64 bytes from 8.8.8.8: icmp_seq=1 ttl=56 time=6.74 ms
64 bytes from 8.8.8.8: icmp_seq=2 ttl=56 time=6.96 ms

--- 8.8.8.8 ping statistics ---
2 packets transmitted, 2 received, 0% packet loss, time 1001ms
rtt min/avg/max/mdev = 6.746/6.856/6.966/0.110 ms
ubuntu@ip-10-1-1-4:~$ sudo docker ps
CONTAINER ID        IMAGE                  COMMAND                CREATED             STATUS              PORTS                                                      NAMES
d63b2034bf80        fhalim/consul:latest   "/bin/sh -c '/usr/lo   6 seconds ago       Up 6 seconds        8400/tcp, 0.0.0.0:8500->8500/tcp, 0.0.0.0:8600->8600/udp   consul

Reusing

As most of the logic is in modules, to create another VPC in another environment or account, the top level directory can just be copied, the terraform.tfstate file removed and the details in terraform.tfvars updated.

Conclusion

Whilst a bunch of stuff in the current demo is more simplistic than a real infrastructure, it shows that Terraform can be used to bootstrap entire VPCs with non-trivial configurations.
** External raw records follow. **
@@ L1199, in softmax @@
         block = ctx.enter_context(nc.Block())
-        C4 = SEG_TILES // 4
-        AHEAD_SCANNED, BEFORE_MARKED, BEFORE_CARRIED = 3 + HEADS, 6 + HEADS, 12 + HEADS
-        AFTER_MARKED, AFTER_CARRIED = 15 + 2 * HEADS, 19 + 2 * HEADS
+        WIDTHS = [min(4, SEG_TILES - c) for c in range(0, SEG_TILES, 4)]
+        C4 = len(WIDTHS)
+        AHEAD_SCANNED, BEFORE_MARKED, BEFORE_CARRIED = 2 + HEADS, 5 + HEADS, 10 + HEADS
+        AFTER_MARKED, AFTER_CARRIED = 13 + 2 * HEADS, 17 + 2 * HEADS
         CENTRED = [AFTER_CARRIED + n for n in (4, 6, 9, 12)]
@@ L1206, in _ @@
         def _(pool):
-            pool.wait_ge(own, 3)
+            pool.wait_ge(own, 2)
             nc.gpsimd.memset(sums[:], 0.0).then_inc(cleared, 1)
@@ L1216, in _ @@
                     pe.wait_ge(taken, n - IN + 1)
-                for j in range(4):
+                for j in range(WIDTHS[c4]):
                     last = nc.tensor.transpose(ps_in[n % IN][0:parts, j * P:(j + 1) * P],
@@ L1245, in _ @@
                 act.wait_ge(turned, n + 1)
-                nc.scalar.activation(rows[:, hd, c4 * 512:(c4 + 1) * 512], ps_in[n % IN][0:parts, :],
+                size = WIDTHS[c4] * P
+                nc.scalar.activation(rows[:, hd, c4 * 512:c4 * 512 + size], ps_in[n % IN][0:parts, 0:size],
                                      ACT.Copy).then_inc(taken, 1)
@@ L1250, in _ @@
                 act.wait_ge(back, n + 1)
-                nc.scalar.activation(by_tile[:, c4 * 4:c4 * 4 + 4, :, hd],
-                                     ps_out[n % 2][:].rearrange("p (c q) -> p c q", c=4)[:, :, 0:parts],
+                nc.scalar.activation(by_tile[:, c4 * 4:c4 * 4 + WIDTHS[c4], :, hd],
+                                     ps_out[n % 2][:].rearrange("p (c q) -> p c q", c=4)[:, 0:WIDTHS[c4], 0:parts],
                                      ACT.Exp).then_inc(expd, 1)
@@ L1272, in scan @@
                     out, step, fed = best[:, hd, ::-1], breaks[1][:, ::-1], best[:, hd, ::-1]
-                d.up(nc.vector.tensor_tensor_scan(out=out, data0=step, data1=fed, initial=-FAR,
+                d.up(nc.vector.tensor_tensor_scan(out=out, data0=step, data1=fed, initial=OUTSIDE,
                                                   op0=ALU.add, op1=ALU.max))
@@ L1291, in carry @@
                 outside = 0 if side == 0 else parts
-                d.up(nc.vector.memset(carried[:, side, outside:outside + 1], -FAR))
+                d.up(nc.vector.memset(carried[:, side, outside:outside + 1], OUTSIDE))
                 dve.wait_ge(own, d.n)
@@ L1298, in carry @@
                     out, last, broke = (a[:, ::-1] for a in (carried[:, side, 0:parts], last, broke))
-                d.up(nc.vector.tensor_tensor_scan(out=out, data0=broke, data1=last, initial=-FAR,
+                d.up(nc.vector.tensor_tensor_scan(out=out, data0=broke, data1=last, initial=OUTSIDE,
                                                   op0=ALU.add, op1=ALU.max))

I haven’t (yet) installed anything ‘real’ other than a docker container and some iptables rules as cloud-init is a terrible config management mechanism! However the current example should be useful as a platform for jumping off from, either on top of pre-existing infrastructre and puppet masters/chef servers (add vpc peering or vpns), or with ssh based config management (ansible, salt).

What’s next?

In the next post (or rather, in my next set of hacking that I may or may not write up ;), I plan to use the infrastructure details of this subnet to test out the remote module feaure, try to get a puppetmaster (with EC2 tags as the ENC) up, and explore storing the state in consul.